Lebih dari 90% urea diekskresikan melalui ginjal, dan sebagian melalui saluran gastrointestinal dan kulit. Akibatnya, penyakit ginjal terkait dengan penumpukan urea dalam darah. Peningkatan konsentrasi urea plasma menandai kondisi uremik (azotemik). Urea diserap ulang secara aktif atau disekresikan oleh tubula-tubula tetapi disaring secara bebas oleh glomerulus. Pada ginjal normal, 40% sampai 70% urea yang sangat difusif bergerak secara pasif keluar dari tubula ginjal dan ke dalam interstitium, yang pada akhirnya memasuki plasma kembali. Difusi urea yang baik juga tergantung pada laju aliran urin, dengan lebih sedikit yang memasuki interstitium pada keadaan aliran-tinggi (seperti, saat hamil) dan sebaliknya. Akibatnya, bersihan urea pada umumnya menjadi ukuran GFR (laju filtrasi glomerular) yang kurang tepat. Pada ESRD, diuresis osmotik pada nefron-nefron yang tetap fungsional membatasi difusi balik urea sehingga bersihan urea mendekati bersihan inulin (dengan mempertimbangkan metode referensi untuk penilaian GFR).
Signifikansi Klinis
Pengukuran kadar urea darah dan plasma telah bertahun-tahun digunakan sebagai indikator fungsi ginjal. Akan tetapi, sekarang ini umumnya disepakati bahwa pengukuran kreatinin memberikan informasi yang lebih baik dalam hal ini. Meskipun demikian, pengukuran urea plasma dan urin mungkin masih memberikan informasi klinis yang bermanfaat pada kondisi-kondisi tertentu, dan pengukuran urea dalam cairan-cairan dialisis banyak digunakan dalam menilai kelayakan terapi penggantian ginjal.
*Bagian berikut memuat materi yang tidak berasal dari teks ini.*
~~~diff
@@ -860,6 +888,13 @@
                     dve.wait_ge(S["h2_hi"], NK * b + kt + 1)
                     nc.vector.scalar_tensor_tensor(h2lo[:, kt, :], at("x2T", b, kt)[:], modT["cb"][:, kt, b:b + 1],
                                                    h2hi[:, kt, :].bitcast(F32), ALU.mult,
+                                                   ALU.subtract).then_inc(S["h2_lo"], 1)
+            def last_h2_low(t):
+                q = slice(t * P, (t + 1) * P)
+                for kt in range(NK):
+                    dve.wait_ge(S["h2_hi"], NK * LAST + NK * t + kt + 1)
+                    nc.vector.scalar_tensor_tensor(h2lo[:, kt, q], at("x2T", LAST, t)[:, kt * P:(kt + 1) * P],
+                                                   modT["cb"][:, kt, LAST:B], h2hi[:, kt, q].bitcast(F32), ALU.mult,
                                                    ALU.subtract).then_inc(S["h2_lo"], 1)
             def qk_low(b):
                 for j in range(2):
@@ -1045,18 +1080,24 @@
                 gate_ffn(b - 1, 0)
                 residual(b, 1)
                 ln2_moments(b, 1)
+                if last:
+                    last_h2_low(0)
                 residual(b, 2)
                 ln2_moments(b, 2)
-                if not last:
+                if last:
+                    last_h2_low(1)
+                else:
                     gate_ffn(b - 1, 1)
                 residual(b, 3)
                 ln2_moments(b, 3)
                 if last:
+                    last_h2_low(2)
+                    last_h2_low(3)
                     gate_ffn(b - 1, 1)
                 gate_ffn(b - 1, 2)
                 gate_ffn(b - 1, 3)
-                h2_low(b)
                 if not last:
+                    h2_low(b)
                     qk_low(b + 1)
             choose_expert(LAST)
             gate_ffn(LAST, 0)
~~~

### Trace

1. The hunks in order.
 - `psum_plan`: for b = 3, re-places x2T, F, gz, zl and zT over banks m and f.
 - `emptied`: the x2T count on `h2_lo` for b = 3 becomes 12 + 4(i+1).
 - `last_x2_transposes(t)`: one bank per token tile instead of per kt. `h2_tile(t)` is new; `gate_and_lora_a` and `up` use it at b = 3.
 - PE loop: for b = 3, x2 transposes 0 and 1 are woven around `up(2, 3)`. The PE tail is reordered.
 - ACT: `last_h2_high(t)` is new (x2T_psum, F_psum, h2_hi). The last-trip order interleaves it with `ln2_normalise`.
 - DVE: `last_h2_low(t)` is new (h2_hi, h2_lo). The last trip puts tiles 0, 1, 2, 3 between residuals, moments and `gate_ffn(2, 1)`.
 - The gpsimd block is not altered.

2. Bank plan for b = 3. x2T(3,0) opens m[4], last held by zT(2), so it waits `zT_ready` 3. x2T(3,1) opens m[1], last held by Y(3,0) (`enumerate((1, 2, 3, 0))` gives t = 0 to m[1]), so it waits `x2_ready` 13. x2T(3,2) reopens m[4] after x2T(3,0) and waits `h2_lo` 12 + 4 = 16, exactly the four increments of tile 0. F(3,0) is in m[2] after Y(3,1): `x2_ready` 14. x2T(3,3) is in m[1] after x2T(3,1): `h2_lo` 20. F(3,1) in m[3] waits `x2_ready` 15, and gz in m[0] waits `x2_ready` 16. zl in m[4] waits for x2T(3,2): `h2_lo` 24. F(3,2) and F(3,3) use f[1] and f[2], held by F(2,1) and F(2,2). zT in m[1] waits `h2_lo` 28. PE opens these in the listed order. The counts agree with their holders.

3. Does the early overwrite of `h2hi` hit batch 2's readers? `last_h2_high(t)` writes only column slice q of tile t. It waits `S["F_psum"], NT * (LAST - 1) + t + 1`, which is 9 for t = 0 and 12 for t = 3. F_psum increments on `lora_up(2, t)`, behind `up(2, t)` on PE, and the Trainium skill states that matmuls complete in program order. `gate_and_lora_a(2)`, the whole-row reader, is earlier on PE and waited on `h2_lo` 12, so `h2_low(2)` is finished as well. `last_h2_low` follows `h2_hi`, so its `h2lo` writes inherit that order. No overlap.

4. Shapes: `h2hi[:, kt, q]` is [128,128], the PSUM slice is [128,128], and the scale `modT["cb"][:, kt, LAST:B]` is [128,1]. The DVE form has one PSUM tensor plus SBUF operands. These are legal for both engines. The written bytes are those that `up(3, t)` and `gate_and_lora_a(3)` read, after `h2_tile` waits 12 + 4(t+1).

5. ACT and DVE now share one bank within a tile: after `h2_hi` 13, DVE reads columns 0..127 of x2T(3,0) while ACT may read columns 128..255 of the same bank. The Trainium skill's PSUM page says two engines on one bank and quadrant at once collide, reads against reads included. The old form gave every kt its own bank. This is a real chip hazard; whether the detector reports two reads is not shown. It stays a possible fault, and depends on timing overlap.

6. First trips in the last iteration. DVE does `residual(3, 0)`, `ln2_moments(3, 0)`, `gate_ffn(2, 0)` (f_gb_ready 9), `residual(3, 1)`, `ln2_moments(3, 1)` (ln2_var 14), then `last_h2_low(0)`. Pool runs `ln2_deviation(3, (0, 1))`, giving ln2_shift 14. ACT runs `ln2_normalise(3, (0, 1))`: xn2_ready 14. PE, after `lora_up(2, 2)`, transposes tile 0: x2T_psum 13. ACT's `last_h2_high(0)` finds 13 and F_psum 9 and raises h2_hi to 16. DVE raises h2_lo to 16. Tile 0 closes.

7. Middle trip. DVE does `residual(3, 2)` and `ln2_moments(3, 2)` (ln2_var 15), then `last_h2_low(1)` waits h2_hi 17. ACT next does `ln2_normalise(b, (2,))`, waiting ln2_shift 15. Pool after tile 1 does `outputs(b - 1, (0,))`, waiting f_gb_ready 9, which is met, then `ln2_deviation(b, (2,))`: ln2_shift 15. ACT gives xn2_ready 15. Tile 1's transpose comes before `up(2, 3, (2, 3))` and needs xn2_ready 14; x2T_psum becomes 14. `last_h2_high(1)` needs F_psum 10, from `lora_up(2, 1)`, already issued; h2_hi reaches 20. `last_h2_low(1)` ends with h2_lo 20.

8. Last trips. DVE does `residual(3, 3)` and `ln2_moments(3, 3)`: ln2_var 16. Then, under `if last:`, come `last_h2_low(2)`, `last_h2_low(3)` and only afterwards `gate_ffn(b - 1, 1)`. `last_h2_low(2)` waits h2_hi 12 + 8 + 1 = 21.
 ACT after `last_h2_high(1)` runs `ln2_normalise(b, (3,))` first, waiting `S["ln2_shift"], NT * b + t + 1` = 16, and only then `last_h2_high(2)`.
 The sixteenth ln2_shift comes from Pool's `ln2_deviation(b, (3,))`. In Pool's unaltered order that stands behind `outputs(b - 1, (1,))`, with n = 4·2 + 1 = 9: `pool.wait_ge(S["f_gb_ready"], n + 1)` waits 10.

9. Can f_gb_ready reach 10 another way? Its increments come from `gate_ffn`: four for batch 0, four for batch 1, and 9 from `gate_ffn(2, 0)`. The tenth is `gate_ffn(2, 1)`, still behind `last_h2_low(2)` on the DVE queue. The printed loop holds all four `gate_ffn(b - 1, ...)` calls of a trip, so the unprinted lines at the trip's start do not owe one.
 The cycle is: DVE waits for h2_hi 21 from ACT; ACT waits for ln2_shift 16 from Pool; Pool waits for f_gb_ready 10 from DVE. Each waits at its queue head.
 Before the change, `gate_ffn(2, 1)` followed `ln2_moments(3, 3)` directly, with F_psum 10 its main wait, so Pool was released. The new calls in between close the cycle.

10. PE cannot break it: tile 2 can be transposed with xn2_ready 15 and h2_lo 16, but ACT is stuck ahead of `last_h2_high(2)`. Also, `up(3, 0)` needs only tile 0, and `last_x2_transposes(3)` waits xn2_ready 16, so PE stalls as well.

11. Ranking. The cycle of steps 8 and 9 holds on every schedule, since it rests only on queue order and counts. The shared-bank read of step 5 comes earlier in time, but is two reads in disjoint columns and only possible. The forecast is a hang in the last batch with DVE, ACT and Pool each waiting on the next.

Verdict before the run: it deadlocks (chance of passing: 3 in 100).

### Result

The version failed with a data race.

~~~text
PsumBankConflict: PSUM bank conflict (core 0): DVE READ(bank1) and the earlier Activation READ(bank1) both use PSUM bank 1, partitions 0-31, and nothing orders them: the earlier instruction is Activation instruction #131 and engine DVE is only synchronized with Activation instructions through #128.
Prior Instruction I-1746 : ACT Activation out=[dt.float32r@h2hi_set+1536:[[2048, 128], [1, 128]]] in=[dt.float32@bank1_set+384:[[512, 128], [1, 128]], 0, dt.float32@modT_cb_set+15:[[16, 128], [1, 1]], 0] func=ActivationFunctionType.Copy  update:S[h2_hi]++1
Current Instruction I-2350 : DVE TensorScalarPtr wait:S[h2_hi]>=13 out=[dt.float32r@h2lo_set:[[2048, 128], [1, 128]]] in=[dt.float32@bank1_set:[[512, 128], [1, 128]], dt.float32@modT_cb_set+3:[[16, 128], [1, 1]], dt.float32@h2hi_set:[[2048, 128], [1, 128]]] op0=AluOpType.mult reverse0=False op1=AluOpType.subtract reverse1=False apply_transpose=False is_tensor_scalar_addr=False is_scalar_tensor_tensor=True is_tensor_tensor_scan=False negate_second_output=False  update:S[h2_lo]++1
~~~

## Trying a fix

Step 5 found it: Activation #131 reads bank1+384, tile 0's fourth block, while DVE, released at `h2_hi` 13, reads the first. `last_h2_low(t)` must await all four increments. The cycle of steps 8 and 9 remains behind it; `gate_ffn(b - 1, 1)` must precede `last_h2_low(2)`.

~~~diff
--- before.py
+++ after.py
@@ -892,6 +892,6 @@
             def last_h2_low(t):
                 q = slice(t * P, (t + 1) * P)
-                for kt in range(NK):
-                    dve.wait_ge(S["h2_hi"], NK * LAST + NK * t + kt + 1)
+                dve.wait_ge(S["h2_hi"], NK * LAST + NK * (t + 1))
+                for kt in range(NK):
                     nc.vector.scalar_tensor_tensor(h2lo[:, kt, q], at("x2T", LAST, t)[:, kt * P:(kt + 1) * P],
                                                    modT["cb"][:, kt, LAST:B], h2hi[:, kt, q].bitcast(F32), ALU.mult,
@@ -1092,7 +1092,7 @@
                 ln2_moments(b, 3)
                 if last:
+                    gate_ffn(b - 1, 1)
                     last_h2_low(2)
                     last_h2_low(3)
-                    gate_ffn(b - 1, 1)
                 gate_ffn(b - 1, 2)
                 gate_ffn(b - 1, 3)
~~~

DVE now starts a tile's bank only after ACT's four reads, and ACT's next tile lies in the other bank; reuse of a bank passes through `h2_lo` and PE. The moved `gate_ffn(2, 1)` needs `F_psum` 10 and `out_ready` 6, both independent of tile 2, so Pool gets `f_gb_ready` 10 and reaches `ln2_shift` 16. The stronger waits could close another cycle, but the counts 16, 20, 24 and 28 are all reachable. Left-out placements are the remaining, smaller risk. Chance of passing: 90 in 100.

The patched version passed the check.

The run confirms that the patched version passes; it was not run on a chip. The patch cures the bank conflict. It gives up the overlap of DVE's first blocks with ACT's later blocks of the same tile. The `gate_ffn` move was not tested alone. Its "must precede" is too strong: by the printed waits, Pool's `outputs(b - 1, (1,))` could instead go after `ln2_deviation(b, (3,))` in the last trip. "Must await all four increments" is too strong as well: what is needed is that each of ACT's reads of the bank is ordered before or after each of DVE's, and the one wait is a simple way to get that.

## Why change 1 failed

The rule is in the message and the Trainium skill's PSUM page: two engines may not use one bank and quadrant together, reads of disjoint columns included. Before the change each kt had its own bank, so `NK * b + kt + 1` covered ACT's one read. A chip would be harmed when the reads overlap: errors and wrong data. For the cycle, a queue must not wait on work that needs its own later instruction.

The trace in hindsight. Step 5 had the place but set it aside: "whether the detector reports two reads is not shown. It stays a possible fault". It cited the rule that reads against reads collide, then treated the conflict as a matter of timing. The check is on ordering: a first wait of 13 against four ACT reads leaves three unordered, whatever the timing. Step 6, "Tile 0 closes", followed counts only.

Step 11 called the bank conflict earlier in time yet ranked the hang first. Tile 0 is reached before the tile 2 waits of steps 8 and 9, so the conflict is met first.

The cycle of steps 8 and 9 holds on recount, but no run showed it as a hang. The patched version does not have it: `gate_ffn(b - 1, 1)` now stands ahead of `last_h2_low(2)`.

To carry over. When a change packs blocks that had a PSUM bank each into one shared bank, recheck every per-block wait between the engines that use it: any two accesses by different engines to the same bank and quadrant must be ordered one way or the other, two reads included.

Beberapa faktor eksternal mempengaruhi konsentrasi urea yang bersirkulasi, sehingga membatasi manfaatnya sebagai sebuah uji fungsi ginjal. Sebagai contoh, konsentrasi urea plasma meningkat dengan (1) diet berprotein tinggi, (2) katabolisme protein yang meningkat, (3) reabsorpsi protein darah setelah perdarahan gastrointestinal, (4) pengobatan dengan kortisol atau analog-analog sintetiknya, (5) dehidrasi, dan dengan (6) perfusi ginjal yang menurun (seperti gagal jantung). Pada kondisi-kondisi pra-renal ini, konsentrasi kreatinin plasma bisa normal. Pada kondisi pasca-renal obstruktif (seperti tumor ganas, nefrolithiasis, dan prostatisme), kreatinin plasma dan konsentrasi urea akan meningkat, walaupun pada situasi-situasi ini sering terdapat peningkatan urea plasma yang lebih besar dibanding kreatinin karena difusi balik yang meningkat. Pertimbangan-pertimbangan ini menghasilkan pemanfaatan urea plasma secara klinis, yakni pengukuran kadarnya dalam kaitannya dengan kreatinin plasma untuk perhitungan rasio nitrogen urea/kreatinin selanjutnya. Rasio ini telah digunakan sebagai sebuah pembeda antara azotemia pra-renal dan pasca-renal. Sebagai contoh, untuk individu normal yang tidak melakukan diet, interval referensi untuk rasio ini adalah antara 12 sampai 20 mg urea/mg kreatinin (49 sampai 81 mol urea/mol kreatinin). Rasio yang secara signifikan lebih rendah biasanya menunjukkan (1) nekrosis tubular akut, (2) asupan protein rendah, (3) kelaparan, atau (4) penyakit hati parah (sintesis urea menurun). Urea plasma yang meningkat dengan konsentrasi kreatinin normal sehingga menghasilkan rasio tinggi bisa ditemukan pada kondisi-kondisi pra-renal manapun yang disebutkan di atas. Rasio tinggi yang terkait dengan konsentrasi kreatinin yang meningkat bisa menunjukkan obstruksi pasca-renal atau azotemia pra-renal yang menyertai penyakit ginjal.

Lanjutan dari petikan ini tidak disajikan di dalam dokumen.